TASK OBJECTIVE: The response should consist of the records that follow, printed exactly.

DATA FOR THIS EXERCISE:
═══
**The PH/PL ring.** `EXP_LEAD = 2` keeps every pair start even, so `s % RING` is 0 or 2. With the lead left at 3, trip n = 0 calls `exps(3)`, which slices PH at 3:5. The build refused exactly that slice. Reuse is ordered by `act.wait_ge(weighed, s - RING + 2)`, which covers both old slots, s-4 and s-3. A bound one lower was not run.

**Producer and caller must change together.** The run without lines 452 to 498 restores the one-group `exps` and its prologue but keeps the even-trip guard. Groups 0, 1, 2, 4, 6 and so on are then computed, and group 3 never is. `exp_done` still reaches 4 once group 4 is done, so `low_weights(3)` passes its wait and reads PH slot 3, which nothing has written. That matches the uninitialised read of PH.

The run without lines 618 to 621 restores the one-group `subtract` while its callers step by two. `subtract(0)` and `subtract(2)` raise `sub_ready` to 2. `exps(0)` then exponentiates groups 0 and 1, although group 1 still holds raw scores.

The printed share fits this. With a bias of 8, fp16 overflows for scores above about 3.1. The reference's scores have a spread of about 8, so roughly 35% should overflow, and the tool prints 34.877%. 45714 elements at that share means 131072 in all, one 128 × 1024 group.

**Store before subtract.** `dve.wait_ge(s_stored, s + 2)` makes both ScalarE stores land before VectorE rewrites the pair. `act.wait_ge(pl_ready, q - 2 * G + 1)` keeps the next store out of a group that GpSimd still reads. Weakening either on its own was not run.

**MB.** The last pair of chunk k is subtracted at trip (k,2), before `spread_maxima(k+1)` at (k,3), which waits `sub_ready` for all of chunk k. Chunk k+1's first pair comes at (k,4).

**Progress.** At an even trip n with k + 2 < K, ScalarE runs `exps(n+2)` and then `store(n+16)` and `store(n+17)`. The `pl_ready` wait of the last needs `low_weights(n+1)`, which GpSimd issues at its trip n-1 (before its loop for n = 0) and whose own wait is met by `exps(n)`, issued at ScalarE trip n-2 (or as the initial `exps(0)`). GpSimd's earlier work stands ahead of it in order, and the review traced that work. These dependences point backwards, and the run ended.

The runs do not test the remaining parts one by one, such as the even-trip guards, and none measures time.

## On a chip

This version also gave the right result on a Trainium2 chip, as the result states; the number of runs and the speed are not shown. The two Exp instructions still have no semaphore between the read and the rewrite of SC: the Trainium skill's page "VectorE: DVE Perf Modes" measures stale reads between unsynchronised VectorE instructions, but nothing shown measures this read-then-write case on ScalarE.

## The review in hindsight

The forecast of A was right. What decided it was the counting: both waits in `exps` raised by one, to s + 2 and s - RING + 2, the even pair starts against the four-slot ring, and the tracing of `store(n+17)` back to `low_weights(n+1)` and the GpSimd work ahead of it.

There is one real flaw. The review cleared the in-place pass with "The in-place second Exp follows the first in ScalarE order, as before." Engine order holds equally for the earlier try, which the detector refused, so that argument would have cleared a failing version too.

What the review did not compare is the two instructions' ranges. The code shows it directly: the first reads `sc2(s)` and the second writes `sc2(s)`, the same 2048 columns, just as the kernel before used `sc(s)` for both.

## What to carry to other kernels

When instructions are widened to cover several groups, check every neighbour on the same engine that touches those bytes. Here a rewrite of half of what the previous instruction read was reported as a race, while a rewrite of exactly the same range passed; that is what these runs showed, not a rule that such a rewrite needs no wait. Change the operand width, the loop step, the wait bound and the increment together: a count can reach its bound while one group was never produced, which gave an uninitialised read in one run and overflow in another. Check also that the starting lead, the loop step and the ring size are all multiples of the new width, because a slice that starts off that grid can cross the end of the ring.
═══
ANSWER BOX:
**The PH/PL ring.** `EXP_LEAD = 2` keeps every pair start even, so `s % RING` is 0 or 2. With the lead left at 3, trip n = 0 calls `exps(3)`, which slices PH at 3:5. The build refused exactly that slice. Reuse is ordered by `act.wait_ge(weighed, s - RING + 2)`, which covers both old slots, s-4 and s-3. A bound one lower was not run.

**Producer and caller must change together.** The run without lines 452 to 498 restores the one-group `exps` and its prologue but keeps the even-trip guard. Groups 0, 1, 2, 4, 6 and so on are then computed, and group 3 never is. `exp_done` still reaches 4 once group 4 is done, so `low_weights(3)` passes its wait and reads PH slot 3, which nothing has written. That matches the uninitialised read of PH.

The run without lines 618 to 621 restores the one-group `subtract` while its callers step by two. `subtract(0)` and `subtract(2)` raise `sub_ready` to 2. `exps(0)` then exponentiates groups 0 and 1, although group 1 still holds raw scores.

The printed share fits this. With a bias of 8, fp16 overflows for scores above about 3.1. The reference's scores have a spread of about 8, so roughly 35% should overflow, and the tool prints 34.877%. 45714 elements at that share means 131072 in all, one 128 × 1024 group.

**Store before subtract.** `dve.wait_ge(s_stored, s + 2)` makes both ScalarE stores land before VectorE rewrites the pair. `act.wait_ge(pl_ready, q - 2 * G + 1)` keeps the next store out of a group that GpSimd still reads. Weakening either on its own was not run.

**MB.** The last pair of chunk k is subtracted at trip (k,2), before `spread_maxima(k+1)` at (k,3), which waits `sub_ready` for all of chunk k. Chunk k+1's first pair comes at (k,4).

**Progress.** At an even trip n with k + 2 < K, ScalarE runs `exps(n+2)` and then `store(n+16)` and `store(n+17)`. The `pl_ready` wait of the last needs `low_weights(n+1)`, which GpSimd issues at its trip n-1 (before its loop for n = 0) and whose own wait is met by `exps(n)`, issued at ScalarE trip n-2 (or as the initial `exps(0)`). GpSimd's earlier work stands ahead of it in order, and the review traced that work. These dependences point backwards, and the run ended.

The runs do not test the remaining parts one by one, such as the even-trip guards, and none measures time.

## On a chip

This version also gave the right result on a Trainium2 chip, as the result states; the number of runs and the speed are not shown. The two Exp instructions still have no semaphore between the read and the rewrite of SC: the Trainium skill's page "VectorE: DVE Perf Modes" measures stale reads between unsynchronised VectorE instructions, but nothing shown measures this read-then-write case on ScalarE.

## The review in hindsight

The forecast of A was right. What decided it was the counting: both waits in `exps` raised by one, to s + 2 and s - RING + 2, the even pair starts against the four-slot ring, and the tracing of `store(n+17)` back to `low_weights(n+1)` and the GpSimd work ahead of it.

There is one real flaw. The review cleared the in-place pass with "The in-place second Exp follows the first in ScalarE order, as before." Engine order holds equally for the earlier try, which the detector refused, so that argument would have cleared a failing version too.

What the review did not compare is the two instructions' ranges. The code shows it directly: the first reads `sc2(s)` and the second writes `sc2(s)`, the same 2048 columns, just as the kernel before used `sc(s)` for both.

## What to carry to other kernels

When instructions are widened to cover several groups, check every neighbour on the same engine that touches those bytes. Here a rewrite of half of what the previous instruction read was reported as a race, while a rewrite of exactly the same range passed; that is what these runs showed, not a rule that such a rewrite needs no wait. Change the operand width, the loop step, the wait bound and the increment together: a count can reach its bound while one group was never produced, which gave an uninitialised read in one run and overflow in another. Check also that the starting lead, the loop step and the ring size are all multiples of the new width, because a slice that starts off that grid can cross the end of the ring.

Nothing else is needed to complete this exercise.